The rabbit family includes both hares and rabbits. They are small, furry, gnawing mammals with long ears and short tails. They can run fast, taking great leaps with their long, powerful hind legs.
Rabbits and hares are alike, except for size and nesting habits. Rabbits are much smaller than hares.

   European ones usually have their babies in an underground burrow which they have dug themselves, or which another animal has dug. Their babies are blind and helpless, and have no fur when they are born. American hares rarely dig burrows. They usually have their babies out in the open or in a shady spot under a clump of bushes. Baby hares are well-developed when they are born. They have warm coats of fur, their eyes are open, and they are soon able to care for themselves. Jack rabbits, arctic hares, and varying or snowshoe hares are all true hares. Cottontails, pygmy rabbits, and swamp rabbits are wild rabbits.

   There are several groups of jack rabbits found on the plains of North America.

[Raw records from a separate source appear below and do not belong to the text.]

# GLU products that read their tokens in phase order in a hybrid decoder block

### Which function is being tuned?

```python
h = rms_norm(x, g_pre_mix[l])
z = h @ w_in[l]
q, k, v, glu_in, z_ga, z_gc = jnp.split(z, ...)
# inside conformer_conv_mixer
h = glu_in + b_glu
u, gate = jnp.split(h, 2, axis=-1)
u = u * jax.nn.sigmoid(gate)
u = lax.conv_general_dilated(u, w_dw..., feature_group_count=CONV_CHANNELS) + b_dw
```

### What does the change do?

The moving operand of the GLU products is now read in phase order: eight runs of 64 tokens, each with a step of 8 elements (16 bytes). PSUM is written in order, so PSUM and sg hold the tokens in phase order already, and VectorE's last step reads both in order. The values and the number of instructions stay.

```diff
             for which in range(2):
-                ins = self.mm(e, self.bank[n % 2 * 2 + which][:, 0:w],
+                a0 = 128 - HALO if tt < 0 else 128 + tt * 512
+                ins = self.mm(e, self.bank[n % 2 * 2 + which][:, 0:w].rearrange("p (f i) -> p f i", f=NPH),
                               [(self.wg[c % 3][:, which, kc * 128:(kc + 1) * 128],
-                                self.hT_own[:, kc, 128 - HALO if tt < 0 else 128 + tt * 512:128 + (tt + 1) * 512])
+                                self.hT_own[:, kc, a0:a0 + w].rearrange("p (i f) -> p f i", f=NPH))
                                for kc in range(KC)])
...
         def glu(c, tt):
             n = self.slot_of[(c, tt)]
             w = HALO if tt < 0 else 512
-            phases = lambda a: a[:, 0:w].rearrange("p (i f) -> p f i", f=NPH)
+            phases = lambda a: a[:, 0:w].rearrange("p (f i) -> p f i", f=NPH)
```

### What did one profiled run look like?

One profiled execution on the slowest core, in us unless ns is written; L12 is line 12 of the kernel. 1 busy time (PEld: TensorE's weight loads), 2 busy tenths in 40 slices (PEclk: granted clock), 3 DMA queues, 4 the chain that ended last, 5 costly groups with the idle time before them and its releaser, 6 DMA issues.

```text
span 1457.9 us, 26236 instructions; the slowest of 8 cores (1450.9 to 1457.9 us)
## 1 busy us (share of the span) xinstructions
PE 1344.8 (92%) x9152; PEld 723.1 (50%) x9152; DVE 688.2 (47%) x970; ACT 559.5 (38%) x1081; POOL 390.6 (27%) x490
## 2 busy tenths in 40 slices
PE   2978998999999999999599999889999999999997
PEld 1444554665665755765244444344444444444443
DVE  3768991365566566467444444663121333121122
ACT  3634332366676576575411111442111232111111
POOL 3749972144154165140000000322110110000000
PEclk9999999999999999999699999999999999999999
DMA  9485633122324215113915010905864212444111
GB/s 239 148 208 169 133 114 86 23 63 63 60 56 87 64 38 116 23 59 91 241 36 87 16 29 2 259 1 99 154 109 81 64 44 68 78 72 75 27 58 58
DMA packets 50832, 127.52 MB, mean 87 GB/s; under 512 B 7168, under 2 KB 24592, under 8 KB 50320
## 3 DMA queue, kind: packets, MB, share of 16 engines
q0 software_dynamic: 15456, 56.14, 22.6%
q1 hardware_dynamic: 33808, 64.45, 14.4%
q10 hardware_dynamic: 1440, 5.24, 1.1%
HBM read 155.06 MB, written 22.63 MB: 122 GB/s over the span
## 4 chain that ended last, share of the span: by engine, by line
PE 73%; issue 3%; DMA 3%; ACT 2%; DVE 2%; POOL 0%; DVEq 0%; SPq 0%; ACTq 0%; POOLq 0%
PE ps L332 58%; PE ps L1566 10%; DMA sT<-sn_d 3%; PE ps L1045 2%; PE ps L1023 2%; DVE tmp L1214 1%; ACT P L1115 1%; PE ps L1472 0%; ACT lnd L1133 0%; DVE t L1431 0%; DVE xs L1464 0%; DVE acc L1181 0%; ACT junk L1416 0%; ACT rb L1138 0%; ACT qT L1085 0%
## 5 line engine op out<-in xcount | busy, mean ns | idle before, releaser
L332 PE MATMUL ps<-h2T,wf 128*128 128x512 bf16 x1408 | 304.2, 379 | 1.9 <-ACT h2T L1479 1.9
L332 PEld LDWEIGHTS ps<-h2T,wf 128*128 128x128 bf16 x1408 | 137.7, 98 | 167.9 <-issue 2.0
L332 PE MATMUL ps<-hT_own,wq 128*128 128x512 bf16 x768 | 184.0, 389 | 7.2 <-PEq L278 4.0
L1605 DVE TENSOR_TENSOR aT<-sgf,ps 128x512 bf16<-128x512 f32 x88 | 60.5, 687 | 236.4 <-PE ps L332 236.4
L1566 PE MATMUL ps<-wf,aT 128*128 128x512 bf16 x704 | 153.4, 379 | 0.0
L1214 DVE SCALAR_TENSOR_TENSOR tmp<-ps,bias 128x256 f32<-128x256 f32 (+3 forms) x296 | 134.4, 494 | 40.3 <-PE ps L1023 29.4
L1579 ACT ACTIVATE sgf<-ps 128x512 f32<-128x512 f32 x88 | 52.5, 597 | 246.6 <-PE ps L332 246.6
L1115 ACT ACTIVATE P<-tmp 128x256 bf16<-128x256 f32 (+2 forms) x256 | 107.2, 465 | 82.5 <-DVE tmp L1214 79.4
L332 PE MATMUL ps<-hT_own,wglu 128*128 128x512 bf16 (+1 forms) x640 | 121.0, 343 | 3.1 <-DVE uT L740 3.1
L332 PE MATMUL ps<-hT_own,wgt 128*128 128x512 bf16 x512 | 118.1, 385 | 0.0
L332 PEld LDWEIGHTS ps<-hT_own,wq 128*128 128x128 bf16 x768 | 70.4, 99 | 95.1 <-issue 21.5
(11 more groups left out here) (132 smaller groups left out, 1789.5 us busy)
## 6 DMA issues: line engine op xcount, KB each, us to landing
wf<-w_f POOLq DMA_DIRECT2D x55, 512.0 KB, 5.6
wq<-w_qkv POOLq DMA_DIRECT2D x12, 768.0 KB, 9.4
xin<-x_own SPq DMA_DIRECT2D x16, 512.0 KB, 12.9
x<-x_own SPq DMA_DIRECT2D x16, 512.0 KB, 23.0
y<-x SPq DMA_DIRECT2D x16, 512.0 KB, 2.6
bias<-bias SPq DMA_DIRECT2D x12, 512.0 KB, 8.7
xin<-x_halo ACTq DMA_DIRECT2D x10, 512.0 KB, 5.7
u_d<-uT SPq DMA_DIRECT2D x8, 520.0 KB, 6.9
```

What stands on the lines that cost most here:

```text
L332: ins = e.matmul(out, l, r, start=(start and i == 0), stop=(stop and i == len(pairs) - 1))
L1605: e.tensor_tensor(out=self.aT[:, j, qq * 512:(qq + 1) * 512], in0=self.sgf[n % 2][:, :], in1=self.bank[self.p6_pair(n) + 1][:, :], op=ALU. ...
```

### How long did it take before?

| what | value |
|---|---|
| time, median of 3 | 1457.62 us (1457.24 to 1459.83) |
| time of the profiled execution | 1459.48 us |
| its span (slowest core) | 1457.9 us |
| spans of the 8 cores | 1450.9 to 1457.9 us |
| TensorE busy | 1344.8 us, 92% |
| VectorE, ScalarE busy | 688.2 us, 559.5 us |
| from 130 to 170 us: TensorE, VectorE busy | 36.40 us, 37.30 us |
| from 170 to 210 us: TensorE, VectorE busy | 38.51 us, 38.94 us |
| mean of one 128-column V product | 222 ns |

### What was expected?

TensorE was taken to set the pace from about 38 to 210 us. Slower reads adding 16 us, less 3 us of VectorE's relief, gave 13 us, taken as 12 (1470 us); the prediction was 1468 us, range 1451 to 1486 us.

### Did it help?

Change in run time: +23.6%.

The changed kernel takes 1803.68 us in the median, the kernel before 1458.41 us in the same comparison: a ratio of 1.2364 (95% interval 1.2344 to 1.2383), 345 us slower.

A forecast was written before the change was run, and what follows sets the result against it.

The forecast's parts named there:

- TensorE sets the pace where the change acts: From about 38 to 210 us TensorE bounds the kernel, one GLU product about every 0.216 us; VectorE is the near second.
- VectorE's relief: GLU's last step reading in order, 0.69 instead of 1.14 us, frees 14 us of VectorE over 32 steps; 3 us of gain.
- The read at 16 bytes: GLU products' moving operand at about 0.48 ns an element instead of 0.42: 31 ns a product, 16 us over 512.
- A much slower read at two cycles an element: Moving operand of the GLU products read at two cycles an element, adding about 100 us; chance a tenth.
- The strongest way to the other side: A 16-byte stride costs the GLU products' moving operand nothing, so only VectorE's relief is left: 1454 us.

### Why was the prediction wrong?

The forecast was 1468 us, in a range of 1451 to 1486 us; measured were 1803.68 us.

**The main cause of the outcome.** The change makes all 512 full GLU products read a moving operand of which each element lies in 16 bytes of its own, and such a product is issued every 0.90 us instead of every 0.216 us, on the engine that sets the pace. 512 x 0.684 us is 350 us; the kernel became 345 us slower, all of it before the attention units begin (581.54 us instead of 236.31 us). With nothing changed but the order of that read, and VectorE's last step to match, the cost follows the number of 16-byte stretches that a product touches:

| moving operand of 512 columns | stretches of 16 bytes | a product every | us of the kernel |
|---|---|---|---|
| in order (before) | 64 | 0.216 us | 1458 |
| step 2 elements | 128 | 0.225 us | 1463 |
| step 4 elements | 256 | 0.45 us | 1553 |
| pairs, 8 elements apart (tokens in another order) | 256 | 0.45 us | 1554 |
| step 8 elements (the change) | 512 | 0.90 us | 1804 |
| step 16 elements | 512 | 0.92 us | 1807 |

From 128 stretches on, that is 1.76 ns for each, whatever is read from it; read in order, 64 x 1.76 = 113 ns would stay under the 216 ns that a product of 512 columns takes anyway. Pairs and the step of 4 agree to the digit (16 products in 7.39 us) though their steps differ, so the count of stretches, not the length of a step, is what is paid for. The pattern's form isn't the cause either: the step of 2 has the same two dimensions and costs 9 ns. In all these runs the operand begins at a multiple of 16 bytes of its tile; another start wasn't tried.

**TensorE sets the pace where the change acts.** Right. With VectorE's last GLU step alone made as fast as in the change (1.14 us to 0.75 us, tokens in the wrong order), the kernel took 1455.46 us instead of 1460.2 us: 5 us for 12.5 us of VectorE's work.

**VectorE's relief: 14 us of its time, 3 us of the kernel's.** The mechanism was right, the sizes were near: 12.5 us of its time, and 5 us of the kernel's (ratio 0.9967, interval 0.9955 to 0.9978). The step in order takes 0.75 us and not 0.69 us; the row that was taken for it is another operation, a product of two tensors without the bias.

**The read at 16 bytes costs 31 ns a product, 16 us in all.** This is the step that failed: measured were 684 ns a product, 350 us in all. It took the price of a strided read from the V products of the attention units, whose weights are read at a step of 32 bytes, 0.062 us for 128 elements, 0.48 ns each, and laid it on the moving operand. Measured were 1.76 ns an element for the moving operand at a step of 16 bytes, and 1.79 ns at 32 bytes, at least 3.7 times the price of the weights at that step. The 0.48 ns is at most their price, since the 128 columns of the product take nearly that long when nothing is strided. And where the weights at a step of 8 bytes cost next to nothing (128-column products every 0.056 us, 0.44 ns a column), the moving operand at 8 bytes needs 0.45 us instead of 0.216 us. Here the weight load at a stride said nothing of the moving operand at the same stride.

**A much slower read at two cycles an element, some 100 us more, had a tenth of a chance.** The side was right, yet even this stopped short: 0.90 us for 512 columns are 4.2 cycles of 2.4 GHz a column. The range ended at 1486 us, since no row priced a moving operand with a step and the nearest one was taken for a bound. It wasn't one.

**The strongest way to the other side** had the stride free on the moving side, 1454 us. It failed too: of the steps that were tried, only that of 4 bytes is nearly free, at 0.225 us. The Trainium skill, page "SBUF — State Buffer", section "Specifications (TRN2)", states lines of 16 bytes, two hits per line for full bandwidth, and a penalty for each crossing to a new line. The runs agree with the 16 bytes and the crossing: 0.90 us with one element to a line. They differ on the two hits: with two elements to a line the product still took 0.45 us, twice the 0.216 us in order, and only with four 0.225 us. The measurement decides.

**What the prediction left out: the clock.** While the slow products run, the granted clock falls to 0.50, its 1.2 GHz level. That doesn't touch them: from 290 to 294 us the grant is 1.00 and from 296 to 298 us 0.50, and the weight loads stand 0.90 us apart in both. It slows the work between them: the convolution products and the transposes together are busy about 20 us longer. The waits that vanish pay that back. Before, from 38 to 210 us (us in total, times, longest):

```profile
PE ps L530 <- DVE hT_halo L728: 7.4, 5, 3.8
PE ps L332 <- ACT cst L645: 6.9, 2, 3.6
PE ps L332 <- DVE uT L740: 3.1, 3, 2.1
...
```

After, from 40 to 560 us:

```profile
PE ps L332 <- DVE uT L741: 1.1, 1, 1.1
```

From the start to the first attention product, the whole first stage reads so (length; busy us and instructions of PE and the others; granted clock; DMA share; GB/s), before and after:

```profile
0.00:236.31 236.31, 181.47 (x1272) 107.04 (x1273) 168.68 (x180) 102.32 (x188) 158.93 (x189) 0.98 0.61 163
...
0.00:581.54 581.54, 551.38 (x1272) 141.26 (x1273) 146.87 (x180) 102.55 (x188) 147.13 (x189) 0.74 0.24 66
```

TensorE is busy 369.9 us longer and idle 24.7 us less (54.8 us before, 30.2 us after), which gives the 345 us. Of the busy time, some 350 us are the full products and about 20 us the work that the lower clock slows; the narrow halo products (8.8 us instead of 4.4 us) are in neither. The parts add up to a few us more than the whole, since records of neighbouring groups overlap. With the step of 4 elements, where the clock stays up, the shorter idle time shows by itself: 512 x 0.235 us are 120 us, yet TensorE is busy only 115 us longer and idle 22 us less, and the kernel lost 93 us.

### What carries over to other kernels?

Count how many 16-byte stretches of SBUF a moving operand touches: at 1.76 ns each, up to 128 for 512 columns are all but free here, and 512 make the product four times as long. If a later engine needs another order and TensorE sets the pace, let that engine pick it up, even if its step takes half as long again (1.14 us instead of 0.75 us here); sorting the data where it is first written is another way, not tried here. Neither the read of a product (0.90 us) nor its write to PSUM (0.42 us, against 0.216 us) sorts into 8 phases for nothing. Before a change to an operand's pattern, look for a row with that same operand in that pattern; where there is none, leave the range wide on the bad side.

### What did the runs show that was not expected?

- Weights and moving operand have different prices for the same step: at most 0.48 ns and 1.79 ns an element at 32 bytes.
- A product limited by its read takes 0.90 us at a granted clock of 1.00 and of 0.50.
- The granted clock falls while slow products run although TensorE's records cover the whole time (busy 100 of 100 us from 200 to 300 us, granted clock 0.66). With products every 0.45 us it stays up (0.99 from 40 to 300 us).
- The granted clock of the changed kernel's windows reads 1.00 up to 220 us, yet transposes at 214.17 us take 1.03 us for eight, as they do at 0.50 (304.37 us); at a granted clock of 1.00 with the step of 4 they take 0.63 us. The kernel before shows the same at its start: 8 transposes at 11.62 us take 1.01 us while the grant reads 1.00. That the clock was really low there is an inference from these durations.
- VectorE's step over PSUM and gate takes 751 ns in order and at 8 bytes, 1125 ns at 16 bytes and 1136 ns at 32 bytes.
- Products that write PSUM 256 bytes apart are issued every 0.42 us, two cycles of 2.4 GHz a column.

They are big hares about twenty-eight inches long, weighing up to ten pounds. They have very long ears and very long hind legs. They are well-known for their speed. A mother jack rabbit may have as many as six litters each year, with two to four babies in each litter. When jack rabbits become too numerous and start to damage crops in their search for food, they are poisoned until their numbers are under control. Many rabbits and hares also die from disease, such as rabbit fever (tularemia), which may also be fatal to man, and infectious myxomatosis.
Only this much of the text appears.